## [Exercise goal]
Go to the line containing "To move work" in the records below and print it and every following line exactly, on through the line containing "- Two bf16 products", then stop.

## [Stored entries]

◆ ◆ ◆ ◆

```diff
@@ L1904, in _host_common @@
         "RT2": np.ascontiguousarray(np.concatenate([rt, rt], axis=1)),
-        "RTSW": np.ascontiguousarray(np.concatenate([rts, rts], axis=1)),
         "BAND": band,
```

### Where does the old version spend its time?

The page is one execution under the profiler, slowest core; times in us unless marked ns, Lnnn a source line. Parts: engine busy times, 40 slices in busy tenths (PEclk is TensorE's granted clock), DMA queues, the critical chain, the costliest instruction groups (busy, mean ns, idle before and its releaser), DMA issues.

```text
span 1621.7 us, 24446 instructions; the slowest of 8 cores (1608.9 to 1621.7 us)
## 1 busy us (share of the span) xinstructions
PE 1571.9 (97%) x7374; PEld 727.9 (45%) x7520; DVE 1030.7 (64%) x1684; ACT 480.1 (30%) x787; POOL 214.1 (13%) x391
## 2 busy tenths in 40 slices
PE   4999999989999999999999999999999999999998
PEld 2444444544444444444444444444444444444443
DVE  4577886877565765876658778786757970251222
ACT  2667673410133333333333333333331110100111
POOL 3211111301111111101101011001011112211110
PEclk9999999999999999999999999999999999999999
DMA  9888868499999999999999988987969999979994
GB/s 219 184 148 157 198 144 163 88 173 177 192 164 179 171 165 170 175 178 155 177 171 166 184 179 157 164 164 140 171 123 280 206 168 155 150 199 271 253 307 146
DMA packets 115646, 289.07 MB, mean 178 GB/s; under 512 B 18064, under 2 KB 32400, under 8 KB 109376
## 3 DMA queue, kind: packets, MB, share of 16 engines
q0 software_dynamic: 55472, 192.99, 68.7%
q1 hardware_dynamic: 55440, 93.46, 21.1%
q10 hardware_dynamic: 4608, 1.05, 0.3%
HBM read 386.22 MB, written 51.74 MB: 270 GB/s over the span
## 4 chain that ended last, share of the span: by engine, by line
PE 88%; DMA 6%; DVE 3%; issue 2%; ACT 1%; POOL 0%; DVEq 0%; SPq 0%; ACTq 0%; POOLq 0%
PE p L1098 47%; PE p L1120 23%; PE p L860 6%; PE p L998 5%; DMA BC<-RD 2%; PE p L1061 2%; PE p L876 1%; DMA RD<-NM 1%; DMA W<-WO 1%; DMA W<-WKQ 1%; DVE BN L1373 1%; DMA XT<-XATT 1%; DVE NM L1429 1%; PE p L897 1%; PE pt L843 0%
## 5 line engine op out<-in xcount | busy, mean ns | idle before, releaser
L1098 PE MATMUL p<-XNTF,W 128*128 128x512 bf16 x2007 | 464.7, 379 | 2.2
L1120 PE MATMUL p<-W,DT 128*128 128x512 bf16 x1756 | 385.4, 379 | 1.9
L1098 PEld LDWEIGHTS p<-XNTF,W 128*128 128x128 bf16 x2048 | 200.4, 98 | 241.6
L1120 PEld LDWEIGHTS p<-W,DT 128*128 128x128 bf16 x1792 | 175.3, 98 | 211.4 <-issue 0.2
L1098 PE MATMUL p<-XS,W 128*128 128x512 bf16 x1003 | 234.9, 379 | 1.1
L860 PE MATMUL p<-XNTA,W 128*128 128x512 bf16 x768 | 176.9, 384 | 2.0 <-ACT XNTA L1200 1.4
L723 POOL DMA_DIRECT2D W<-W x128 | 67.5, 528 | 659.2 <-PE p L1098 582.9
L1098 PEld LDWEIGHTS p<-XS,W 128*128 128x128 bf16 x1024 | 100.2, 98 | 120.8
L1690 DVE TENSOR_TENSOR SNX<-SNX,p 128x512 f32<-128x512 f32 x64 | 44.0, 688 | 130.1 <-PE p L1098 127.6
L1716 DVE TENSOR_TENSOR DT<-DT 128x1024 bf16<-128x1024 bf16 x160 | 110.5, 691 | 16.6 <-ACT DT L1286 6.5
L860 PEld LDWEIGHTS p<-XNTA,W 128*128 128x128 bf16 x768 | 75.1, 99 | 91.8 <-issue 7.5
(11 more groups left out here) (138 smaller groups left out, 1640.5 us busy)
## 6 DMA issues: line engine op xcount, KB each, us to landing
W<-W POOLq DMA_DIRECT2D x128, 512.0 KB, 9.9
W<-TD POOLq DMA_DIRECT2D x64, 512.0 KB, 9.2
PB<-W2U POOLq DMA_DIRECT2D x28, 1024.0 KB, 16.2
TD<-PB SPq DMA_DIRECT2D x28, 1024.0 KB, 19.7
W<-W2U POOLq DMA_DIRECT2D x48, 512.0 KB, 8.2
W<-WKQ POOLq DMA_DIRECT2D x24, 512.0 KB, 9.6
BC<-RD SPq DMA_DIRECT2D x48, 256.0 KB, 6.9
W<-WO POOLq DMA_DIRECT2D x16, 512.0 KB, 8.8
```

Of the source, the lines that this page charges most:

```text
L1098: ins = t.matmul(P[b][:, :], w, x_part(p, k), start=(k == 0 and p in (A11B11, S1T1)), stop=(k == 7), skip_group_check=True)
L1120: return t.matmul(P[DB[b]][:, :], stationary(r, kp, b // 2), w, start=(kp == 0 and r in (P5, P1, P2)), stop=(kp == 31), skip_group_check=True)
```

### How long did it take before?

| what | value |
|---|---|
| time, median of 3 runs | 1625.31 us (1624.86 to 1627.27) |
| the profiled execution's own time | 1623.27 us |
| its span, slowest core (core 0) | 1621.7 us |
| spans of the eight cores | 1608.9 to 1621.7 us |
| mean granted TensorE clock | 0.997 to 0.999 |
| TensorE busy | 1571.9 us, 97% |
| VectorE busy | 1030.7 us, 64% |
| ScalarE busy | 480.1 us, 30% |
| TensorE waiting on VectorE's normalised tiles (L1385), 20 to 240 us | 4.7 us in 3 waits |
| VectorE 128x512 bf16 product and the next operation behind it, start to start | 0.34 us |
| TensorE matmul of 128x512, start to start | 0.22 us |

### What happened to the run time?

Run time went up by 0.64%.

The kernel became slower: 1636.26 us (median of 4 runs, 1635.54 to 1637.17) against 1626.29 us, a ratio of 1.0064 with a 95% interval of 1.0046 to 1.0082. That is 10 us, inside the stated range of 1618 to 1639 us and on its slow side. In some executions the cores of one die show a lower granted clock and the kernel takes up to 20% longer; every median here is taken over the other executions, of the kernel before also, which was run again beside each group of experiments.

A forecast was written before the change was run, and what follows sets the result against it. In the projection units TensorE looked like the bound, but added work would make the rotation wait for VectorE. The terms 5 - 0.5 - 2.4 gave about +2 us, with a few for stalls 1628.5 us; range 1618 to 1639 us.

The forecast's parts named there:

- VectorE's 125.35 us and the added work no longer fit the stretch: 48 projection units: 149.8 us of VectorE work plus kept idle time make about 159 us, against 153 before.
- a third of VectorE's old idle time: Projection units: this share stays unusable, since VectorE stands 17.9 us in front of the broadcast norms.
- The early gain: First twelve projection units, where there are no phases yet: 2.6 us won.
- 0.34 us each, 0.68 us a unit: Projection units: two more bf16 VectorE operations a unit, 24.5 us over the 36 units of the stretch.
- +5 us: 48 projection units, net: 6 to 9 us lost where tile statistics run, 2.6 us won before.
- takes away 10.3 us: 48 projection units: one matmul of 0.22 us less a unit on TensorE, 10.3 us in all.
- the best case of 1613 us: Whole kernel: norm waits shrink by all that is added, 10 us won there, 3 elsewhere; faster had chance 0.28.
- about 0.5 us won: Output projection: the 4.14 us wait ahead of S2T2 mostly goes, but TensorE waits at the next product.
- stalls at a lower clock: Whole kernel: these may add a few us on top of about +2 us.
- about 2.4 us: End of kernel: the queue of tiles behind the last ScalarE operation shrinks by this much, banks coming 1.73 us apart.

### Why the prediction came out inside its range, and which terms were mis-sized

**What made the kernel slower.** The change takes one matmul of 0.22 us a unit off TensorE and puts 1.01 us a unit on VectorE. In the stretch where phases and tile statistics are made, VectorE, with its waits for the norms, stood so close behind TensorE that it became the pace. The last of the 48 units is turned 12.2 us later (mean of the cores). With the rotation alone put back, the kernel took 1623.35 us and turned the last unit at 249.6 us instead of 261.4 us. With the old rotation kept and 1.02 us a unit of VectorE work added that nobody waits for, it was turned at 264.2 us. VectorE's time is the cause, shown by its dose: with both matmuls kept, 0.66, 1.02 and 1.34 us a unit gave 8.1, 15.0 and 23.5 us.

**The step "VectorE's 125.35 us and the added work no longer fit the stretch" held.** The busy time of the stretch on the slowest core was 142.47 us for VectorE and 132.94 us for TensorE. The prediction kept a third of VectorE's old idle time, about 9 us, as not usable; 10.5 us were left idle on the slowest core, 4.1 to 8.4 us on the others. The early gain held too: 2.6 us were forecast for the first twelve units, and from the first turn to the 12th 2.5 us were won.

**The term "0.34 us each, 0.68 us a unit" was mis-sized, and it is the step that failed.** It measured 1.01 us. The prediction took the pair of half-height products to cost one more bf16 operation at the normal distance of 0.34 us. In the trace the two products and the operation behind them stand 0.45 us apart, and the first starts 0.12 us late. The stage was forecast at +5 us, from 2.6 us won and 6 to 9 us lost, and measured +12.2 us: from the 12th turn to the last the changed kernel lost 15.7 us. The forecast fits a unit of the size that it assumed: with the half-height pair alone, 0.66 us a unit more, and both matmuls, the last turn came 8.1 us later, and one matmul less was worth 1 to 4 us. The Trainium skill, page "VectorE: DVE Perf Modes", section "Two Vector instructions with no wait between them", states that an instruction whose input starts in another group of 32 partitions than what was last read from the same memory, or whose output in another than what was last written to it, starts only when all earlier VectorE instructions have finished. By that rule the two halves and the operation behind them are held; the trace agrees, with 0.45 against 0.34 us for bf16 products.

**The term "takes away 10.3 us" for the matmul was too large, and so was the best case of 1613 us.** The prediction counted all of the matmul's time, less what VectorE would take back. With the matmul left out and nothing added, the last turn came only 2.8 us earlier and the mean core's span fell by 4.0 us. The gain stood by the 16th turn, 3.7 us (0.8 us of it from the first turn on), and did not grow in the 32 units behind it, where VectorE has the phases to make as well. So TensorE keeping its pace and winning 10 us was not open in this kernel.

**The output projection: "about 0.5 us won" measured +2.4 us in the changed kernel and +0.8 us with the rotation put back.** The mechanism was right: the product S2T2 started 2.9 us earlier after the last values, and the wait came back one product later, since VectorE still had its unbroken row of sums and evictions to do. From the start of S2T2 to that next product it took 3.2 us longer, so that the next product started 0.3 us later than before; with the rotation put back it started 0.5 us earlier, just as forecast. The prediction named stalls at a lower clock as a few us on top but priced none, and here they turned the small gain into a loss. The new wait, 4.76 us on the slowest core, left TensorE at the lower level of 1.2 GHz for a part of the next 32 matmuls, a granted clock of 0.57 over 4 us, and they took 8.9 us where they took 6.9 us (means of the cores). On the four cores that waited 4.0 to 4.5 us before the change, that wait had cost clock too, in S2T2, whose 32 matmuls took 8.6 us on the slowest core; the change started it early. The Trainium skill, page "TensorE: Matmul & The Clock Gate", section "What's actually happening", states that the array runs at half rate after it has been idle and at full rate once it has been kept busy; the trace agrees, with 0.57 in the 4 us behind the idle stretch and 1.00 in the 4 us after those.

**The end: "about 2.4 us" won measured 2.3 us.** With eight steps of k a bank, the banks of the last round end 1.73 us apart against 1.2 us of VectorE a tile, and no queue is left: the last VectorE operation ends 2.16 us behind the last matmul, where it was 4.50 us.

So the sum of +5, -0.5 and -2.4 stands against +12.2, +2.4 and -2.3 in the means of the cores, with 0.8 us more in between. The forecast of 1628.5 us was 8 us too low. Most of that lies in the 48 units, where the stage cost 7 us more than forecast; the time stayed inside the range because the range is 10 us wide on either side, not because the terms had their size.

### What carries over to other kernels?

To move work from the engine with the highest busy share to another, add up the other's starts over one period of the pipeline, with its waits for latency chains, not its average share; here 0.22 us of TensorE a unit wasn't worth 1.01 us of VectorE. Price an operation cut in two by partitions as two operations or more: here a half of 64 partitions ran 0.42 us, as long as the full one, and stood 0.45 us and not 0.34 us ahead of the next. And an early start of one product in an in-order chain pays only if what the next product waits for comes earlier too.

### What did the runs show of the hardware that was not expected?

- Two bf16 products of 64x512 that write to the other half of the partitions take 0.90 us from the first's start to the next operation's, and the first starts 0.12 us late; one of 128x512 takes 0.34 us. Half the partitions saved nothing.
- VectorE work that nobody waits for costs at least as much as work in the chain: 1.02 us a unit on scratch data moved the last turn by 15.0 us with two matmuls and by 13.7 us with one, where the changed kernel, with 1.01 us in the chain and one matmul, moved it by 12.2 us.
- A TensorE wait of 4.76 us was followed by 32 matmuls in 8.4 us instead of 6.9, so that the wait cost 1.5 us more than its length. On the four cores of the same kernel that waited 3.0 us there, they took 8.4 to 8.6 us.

◆ ◆ ◆ ◆

## [Task solution]
To move work from the engine with the highest busy share to another, add up the other's starts over one period of the pipeline, with its waits for latency chains, not its average share; here 0.22 us of TensorE a unit wasn't worth 1.01 us of VectorE. Price an operation cut in two by partitions as two operations or more: here a half of 64 partitions ran 0.42 us, as long as the full one, and stood 0.45 us and not 0.34 us ahead of the next. And an early start of one product in an in-order chain pays only if what the next product waits for comes earlier too.

### What did the runs show of the hardware that was not expected?

- Two bf16 products of 64x512 that write to the other half of the partitions take 0.90 us from the first's start to the next operation's, and the first starts 0.12 us late; one of 128x512 takes 0.34 us. Half the partitions saved nothing.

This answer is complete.